Suara milik Langit buat Galaksi menoleh, menatap Langit yang eksistensi nya selalu mampu buat Galaksi tenggelam ke dalam keindahan mutlak miliknya. Rokoknya disingkirkan, Galaksi menyaksikan bagaimana Langit bergerak mendekat kearahnya, meraih rokok yang terselip diantara bibirnya, memadamkan bara api yang masih menyala pada asbak. Pergerakan Langit tidak lepas dari dua bola mata milik Galaksi. "Gue gak tau apa yang ada dipikiran lo saat ini, apa kiranya sampai buat lo terlihat begini stresnya." ini adalah kali pertama Galaksi menyaksikan bagaimana Langit yang menatap dengan pandangan lembut miliknya. "Tapi, apa yang udah lo lakuin ini udah berlebihan.
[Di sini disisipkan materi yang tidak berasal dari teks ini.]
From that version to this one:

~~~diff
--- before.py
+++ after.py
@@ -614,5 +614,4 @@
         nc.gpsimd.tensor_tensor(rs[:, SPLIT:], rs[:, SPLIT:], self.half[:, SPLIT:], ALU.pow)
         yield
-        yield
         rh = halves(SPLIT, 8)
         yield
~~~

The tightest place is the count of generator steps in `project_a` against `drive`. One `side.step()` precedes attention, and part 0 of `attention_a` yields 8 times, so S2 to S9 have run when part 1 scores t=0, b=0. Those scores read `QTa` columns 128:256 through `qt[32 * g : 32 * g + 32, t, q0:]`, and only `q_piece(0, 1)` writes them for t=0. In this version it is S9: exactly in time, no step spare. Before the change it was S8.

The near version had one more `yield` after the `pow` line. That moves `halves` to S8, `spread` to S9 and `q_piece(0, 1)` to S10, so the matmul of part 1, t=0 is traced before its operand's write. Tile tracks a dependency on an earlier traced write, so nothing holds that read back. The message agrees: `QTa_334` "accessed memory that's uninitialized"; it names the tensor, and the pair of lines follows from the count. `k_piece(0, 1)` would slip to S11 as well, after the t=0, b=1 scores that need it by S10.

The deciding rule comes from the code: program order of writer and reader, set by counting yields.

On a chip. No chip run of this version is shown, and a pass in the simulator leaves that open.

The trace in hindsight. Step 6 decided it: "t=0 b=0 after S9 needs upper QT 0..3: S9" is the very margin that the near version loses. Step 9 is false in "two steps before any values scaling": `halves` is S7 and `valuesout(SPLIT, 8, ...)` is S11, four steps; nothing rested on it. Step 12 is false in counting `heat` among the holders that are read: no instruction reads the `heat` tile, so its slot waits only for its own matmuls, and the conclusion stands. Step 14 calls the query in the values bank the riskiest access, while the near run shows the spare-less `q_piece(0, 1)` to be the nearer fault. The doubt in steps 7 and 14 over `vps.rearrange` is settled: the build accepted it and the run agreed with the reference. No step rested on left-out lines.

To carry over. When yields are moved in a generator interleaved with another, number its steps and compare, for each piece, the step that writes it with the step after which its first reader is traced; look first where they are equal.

Jangan jadi orang bodoh, Galaksi."

"Gue bawa air hangat buat kompres muka bonyok lo." dengan tangan yang terangkat, Langit mengusap sudut mata Galaksi. "Memar lo harus sembuh dalam waktu semalam, biar besok, gue gak kebingungan milih area mana yang harus gue tonjok."

Pada akhirnya, Galaksi mengulas tawa, pelan. Namun, tetap buat Langit merasa lebih baik. "Ujung-ujungnya, nonjok gue lagi, kalo kaya gitu, lebih baik gak usah diobatin." ucap Galaksi, diam–diam menikmati bagaimana Langit mengusap memar diwajahnya dengan penuh kehati–hatian. "Gak, harus tetap diobatin, gue gak suka nonjokin orang yang udah babak belur."
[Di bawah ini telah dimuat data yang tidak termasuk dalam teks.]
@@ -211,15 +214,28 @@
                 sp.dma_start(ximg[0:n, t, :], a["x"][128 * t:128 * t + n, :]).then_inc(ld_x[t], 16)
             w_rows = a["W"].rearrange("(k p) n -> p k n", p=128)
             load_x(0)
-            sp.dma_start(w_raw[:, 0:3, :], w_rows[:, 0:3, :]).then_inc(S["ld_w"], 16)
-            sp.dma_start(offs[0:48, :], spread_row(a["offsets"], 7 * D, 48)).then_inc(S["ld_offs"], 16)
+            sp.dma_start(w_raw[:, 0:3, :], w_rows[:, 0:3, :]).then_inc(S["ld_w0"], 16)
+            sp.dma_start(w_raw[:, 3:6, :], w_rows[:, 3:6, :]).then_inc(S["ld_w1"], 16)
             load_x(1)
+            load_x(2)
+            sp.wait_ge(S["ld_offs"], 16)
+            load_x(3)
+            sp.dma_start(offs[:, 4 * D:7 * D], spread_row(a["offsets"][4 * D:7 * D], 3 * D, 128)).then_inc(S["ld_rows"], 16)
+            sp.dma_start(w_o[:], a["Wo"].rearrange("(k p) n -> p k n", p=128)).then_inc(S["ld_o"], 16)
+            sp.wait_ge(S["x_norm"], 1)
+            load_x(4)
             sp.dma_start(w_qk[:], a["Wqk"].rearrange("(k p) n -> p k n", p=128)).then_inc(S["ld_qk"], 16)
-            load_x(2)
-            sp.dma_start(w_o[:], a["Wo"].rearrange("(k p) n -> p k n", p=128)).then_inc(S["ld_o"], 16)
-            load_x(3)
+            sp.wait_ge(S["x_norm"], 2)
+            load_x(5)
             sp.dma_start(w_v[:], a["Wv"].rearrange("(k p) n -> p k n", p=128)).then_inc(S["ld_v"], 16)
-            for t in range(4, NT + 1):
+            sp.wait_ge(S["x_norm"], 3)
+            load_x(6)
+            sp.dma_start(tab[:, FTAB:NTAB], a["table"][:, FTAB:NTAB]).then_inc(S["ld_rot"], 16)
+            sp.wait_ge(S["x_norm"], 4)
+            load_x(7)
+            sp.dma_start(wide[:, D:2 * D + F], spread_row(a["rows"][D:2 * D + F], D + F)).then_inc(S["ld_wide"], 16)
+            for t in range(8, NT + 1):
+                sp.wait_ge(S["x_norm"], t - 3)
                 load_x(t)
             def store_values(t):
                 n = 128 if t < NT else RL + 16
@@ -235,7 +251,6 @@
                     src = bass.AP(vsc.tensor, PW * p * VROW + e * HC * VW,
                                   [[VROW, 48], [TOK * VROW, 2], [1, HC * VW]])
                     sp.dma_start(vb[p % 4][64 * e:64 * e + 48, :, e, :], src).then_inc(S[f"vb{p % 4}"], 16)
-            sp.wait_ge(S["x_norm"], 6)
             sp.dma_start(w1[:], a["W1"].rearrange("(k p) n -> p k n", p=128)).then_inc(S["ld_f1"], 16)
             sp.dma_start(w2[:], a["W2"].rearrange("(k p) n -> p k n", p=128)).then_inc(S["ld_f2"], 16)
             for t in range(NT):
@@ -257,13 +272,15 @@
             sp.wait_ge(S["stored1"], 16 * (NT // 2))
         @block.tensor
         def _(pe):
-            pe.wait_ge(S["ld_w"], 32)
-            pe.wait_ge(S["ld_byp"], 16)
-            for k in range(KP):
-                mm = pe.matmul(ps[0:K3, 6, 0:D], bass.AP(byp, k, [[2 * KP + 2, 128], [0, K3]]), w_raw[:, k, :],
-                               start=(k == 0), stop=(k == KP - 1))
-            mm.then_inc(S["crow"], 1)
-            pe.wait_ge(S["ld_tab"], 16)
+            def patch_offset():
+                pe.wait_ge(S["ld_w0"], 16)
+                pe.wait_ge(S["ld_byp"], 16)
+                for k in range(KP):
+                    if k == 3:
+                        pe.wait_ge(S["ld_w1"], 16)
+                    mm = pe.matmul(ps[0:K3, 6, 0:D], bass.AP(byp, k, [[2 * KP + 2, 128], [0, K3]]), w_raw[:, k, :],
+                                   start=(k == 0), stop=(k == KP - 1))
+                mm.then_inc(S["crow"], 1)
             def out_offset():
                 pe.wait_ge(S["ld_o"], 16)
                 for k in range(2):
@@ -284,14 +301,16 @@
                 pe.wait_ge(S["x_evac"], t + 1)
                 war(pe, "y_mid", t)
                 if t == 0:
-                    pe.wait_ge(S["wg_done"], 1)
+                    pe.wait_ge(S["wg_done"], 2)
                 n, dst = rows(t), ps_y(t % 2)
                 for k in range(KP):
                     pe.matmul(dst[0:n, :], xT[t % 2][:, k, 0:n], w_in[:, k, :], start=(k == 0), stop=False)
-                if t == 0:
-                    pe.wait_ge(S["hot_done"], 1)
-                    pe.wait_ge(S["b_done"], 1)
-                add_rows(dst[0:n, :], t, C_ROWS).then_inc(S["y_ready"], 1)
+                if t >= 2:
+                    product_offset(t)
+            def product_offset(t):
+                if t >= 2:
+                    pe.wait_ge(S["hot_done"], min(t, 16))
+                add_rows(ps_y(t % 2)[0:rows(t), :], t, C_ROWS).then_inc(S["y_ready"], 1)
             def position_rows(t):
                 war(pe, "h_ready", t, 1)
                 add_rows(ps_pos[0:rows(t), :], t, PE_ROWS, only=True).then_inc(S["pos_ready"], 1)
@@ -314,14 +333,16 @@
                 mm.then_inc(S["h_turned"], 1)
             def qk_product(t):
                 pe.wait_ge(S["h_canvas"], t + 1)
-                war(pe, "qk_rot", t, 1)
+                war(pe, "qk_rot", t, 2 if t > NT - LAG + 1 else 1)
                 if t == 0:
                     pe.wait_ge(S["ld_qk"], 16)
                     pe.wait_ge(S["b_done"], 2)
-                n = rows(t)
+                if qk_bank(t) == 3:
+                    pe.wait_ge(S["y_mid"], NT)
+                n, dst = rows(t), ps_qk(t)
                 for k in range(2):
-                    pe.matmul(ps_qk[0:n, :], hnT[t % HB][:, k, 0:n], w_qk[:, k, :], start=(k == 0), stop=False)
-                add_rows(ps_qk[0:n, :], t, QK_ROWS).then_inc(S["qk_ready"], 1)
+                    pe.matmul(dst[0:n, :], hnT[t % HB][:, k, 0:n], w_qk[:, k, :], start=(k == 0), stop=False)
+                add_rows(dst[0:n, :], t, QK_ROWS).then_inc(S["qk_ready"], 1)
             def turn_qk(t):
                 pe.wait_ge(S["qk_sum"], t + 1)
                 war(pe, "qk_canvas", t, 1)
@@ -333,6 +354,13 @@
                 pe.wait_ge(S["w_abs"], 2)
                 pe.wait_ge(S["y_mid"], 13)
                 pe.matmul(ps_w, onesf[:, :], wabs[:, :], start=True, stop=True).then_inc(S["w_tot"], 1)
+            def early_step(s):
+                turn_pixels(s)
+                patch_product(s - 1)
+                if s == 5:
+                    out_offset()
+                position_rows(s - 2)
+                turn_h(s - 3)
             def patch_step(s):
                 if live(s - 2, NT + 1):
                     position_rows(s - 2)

Terkekeh, Galaksi menangkup tangan Langit yang masih mengusap wajahnya. Menahan agar tetap berada disana untuk beberapa saat, dengan mengesampingkan debaran menyesakan didalam dada. "Kaya gini dulu, sebentar aja."
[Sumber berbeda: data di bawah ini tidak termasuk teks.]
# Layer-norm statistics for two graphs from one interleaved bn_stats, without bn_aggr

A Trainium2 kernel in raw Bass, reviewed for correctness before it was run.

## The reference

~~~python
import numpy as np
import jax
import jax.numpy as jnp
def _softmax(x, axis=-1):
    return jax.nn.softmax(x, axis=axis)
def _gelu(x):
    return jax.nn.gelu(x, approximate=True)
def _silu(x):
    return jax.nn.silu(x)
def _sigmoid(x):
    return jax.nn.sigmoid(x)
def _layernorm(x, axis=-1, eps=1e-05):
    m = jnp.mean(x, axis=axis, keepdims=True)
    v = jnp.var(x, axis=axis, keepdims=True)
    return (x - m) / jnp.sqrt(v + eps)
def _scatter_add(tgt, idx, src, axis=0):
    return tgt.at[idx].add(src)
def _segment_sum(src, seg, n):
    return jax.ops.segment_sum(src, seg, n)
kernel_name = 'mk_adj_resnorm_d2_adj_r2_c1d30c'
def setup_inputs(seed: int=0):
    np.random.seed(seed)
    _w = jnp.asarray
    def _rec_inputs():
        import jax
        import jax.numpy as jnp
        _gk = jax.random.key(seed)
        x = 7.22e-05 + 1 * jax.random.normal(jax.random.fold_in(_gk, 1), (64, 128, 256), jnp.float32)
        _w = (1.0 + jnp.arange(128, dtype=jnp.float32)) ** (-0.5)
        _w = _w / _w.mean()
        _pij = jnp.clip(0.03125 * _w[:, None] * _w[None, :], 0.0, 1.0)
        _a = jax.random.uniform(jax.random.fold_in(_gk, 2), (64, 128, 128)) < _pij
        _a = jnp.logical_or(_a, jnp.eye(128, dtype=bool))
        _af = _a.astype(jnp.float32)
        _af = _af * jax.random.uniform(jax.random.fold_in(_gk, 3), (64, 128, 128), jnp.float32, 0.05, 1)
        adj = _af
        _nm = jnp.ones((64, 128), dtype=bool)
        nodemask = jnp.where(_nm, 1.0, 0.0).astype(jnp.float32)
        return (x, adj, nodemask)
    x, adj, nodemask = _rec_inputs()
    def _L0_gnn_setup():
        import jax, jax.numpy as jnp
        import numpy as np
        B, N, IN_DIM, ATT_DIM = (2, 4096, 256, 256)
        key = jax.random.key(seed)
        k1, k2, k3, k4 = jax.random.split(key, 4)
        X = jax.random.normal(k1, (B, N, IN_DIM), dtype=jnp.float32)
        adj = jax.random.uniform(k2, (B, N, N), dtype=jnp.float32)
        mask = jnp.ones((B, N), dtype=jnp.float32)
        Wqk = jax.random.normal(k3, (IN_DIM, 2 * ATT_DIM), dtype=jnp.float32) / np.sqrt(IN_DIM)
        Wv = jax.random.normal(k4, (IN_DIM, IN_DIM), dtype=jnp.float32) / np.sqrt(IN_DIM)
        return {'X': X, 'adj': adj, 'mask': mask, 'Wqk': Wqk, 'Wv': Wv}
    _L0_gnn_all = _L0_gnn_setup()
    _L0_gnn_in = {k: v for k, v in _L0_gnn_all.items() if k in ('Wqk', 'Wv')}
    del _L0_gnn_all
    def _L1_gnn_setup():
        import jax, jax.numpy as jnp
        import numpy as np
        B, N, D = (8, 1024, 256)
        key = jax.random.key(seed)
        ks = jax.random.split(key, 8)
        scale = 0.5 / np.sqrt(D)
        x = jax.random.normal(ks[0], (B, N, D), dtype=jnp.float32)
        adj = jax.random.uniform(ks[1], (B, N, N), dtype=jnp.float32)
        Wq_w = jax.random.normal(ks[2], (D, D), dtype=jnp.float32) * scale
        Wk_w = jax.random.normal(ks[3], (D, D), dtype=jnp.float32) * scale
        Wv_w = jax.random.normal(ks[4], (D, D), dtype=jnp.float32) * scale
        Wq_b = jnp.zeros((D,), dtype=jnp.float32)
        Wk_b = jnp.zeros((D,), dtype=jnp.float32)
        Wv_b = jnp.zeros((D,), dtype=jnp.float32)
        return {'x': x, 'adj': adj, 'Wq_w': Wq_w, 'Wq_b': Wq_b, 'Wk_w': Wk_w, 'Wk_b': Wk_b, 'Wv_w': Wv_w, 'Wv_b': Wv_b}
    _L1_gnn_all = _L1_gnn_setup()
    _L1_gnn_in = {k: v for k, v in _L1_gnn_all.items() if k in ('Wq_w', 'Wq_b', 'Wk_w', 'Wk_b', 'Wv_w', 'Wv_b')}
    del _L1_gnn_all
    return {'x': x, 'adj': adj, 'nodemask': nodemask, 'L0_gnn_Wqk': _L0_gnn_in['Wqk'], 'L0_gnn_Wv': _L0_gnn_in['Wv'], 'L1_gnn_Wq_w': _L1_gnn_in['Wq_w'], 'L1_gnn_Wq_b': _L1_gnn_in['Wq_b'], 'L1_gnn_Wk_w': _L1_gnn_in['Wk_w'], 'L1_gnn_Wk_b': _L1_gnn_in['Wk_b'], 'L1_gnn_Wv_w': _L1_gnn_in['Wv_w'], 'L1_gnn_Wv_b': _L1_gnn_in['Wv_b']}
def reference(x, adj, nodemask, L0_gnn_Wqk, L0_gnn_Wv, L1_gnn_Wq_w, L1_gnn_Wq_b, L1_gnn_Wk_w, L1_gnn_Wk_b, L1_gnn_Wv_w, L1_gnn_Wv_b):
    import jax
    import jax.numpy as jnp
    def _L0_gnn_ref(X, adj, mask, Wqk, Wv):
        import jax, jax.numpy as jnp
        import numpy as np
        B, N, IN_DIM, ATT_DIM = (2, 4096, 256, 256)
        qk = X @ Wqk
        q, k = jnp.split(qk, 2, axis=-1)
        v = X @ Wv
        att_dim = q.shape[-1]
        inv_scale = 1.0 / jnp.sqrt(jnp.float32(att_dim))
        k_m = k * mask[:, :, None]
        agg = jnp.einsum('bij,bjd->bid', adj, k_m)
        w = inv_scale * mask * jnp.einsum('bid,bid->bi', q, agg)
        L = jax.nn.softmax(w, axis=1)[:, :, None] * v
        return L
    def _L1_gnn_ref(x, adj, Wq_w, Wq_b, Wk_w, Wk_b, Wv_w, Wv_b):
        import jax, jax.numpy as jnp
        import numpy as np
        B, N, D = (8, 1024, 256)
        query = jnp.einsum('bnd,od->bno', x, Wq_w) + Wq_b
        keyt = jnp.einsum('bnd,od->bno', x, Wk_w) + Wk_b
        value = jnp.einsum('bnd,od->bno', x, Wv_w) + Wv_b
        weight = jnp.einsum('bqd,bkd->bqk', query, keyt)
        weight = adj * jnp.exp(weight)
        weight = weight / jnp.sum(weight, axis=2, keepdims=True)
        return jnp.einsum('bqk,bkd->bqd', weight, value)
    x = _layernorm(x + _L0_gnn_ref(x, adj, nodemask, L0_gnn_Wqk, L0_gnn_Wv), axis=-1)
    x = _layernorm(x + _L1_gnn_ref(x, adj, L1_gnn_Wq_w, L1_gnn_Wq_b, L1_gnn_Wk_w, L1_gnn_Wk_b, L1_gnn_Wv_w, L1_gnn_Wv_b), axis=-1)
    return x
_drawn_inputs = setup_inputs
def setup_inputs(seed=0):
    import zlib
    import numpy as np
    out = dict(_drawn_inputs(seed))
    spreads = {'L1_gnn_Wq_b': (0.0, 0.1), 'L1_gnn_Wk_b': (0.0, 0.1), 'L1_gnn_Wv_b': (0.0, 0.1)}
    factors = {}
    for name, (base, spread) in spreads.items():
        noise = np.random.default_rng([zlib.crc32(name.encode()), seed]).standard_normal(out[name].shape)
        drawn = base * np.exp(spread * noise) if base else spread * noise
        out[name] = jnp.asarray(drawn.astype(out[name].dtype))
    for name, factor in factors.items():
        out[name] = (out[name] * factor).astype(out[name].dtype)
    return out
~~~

Langit membiarkan, tidak bergerak atau menyingkirkan lengan Galaksi yang berada diatas lenganya. Dengan mata yang begitu berani, menatap tepat pada Galaksi yang terlihat begitu kalut didepannya. "Penuh ya?" tanya Langit. Galaksi terkekeh, sedikit tidak memahami maksud dari perkataan Langit. "Apa?"

"Kepala lo, terlalu penuh sampai buat lo jadi keliatan segini kacaunya." jemari kecil Langit bermain diatas surai hitam Galaksi yang sedikit lepek. "Galaksi, lo gak perlu mencapai banyak hal dalam sekali waktu, utamakan apa yang lebih ingin lo capai."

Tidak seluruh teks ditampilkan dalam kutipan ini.